To monitor when Autoscaler scales an app based on changes in HTTP latency, see Reviewing Autoscaling Events for Changes in HTTP Latency below.

For information about use cases that may complicate or prevent you from configuring HTTP latency as the scaling metric for an app, see Special Considerations for Using HTTP Latency as a Scaling Metric below.

VMware recommends that you load-test your app to verify that the autoscaling rules you configured are effective. For more information, see Load-Testing Your App in Using Autoscaler in Production.

For more information about the HTTP latency metric, see Router Handling Latency in Key Performance Indicators. For more information about how TAS for VMs routes HTTP requests, see TAS for VMs Routing Architecture.

Configuring HTTP Latency as the Scaling Metric for an App Through the cf CLI

The procedures in this section describe how to configure Autoscaler to use HTTP latency as the scaling metric for an app through the cf CLI.

You can configure configure Autoscaler to use HTTP latency as the scaling metric for an app in the following ways:

For the procedures in this section, you must use the App Autoscaler CLI plugin. To download and install the App Autoscaler CLI plugin, see Install the App Autoscaler CLI Plugin in Using the App Autoscaler CLI.

Configure an Autoscaling Rule Using a Manifest File

You can configure autoscaling rules declaratively through a manifest file. This manifest file only configures Autoscaler, and does not interfere with any other existing app manifest files in your TAS for VMs deployment.
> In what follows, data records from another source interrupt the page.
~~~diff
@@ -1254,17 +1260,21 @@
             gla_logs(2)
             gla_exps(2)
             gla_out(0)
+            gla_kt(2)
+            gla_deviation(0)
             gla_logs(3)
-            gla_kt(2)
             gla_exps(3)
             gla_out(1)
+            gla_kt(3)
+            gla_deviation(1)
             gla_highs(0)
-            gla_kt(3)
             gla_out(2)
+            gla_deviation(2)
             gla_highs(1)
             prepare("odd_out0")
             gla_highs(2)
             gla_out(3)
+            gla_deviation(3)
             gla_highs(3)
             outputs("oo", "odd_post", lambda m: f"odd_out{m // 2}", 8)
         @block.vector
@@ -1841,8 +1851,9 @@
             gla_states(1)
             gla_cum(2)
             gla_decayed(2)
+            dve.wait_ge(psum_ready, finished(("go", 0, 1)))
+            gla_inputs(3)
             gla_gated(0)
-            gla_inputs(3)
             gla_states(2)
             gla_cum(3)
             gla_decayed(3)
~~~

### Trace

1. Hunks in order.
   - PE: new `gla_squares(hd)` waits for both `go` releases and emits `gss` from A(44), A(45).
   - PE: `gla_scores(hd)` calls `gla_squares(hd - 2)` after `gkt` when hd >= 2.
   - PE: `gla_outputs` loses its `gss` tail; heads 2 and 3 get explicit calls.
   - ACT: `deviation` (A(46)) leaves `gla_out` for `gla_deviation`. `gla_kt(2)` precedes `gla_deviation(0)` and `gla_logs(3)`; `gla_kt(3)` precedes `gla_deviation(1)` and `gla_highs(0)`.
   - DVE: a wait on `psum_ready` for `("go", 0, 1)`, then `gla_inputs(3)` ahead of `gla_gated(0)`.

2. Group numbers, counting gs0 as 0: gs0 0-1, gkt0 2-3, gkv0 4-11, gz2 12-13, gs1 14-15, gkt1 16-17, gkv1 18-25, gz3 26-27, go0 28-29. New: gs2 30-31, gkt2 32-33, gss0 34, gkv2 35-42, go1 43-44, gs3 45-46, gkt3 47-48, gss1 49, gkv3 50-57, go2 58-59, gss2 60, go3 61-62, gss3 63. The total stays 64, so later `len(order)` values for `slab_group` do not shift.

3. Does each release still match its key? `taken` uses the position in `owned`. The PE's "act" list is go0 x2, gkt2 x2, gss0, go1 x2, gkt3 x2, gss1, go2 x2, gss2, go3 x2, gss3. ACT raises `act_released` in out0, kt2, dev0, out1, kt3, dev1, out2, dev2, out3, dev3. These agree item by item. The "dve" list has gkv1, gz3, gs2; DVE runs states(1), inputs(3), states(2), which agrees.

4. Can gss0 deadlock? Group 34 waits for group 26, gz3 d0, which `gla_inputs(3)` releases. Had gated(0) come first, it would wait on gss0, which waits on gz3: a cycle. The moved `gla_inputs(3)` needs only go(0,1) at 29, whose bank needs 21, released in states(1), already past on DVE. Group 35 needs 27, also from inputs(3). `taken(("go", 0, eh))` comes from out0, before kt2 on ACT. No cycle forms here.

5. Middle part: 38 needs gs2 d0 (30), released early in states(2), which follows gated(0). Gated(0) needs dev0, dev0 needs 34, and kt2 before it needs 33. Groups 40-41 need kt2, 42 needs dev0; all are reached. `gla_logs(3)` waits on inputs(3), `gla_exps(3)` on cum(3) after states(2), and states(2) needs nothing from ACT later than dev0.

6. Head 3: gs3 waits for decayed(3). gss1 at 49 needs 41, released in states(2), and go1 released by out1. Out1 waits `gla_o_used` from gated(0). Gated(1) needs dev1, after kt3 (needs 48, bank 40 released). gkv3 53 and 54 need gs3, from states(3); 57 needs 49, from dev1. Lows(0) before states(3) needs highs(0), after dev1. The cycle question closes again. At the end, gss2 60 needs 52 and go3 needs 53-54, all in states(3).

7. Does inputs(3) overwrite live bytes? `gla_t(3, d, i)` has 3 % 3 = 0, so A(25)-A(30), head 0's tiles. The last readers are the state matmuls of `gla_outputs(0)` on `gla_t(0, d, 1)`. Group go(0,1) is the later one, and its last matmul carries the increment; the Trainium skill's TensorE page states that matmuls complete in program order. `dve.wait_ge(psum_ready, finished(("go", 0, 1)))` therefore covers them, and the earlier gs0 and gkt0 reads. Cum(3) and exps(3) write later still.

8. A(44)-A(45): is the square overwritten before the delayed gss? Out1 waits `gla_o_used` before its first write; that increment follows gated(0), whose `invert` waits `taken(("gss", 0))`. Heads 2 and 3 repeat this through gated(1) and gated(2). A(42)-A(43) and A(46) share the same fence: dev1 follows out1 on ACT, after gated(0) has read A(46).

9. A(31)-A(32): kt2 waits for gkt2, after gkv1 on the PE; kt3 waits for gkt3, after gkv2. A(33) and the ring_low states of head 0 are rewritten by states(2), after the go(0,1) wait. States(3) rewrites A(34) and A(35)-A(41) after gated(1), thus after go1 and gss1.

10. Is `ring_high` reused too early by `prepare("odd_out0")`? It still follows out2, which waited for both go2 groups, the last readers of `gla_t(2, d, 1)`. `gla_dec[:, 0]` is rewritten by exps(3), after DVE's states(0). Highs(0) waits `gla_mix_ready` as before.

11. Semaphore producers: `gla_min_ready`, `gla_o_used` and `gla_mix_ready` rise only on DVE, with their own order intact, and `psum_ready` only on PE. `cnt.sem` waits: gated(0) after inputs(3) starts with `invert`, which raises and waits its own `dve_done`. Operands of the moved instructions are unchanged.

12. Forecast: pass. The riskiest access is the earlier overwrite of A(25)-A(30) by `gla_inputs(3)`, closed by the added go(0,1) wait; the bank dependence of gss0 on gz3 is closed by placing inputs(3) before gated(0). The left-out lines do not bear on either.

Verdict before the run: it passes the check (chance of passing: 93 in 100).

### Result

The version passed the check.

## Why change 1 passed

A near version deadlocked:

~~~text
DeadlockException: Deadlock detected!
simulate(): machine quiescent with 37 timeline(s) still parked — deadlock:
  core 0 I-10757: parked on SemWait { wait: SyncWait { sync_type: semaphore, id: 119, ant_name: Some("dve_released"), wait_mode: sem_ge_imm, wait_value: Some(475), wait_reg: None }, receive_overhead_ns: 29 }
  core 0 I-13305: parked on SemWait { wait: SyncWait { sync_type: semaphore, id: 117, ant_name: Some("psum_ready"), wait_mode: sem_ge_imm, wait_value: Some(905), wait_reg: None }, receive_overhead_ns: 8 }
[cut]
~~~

To configure an autoscaling rule that defines HTTP latency as its scaling metric using a manifest file:

  1. In a terminal window, target the space in which the app you want to scale is deployed by running:

    cf target -o ORG-NAME -s SPACE-NAME
    

    Where:

    • ORG-NAME is the name of the org containing the space in which the app you want to scale is deployed.
    • SPACE-NAME is the name of the space in which the app you want to scale is deployed.
  2. If the space in which the app you want to scale is deployed does not already have an Autoscaler service instance of Autoscaler deployed in it, create an Autoscaler service instance by running:

    cf create-service app-autoscaler PLAN-NAME SERVICE-NAME
    

    Where:

    • PLAN-NAME is the name of the service plan you want to use for the Autoscaler service instance.
    • SERVICE-INSTANCE-NAME is the name you want to give the Autoscaler service instance. For example, autoscaler.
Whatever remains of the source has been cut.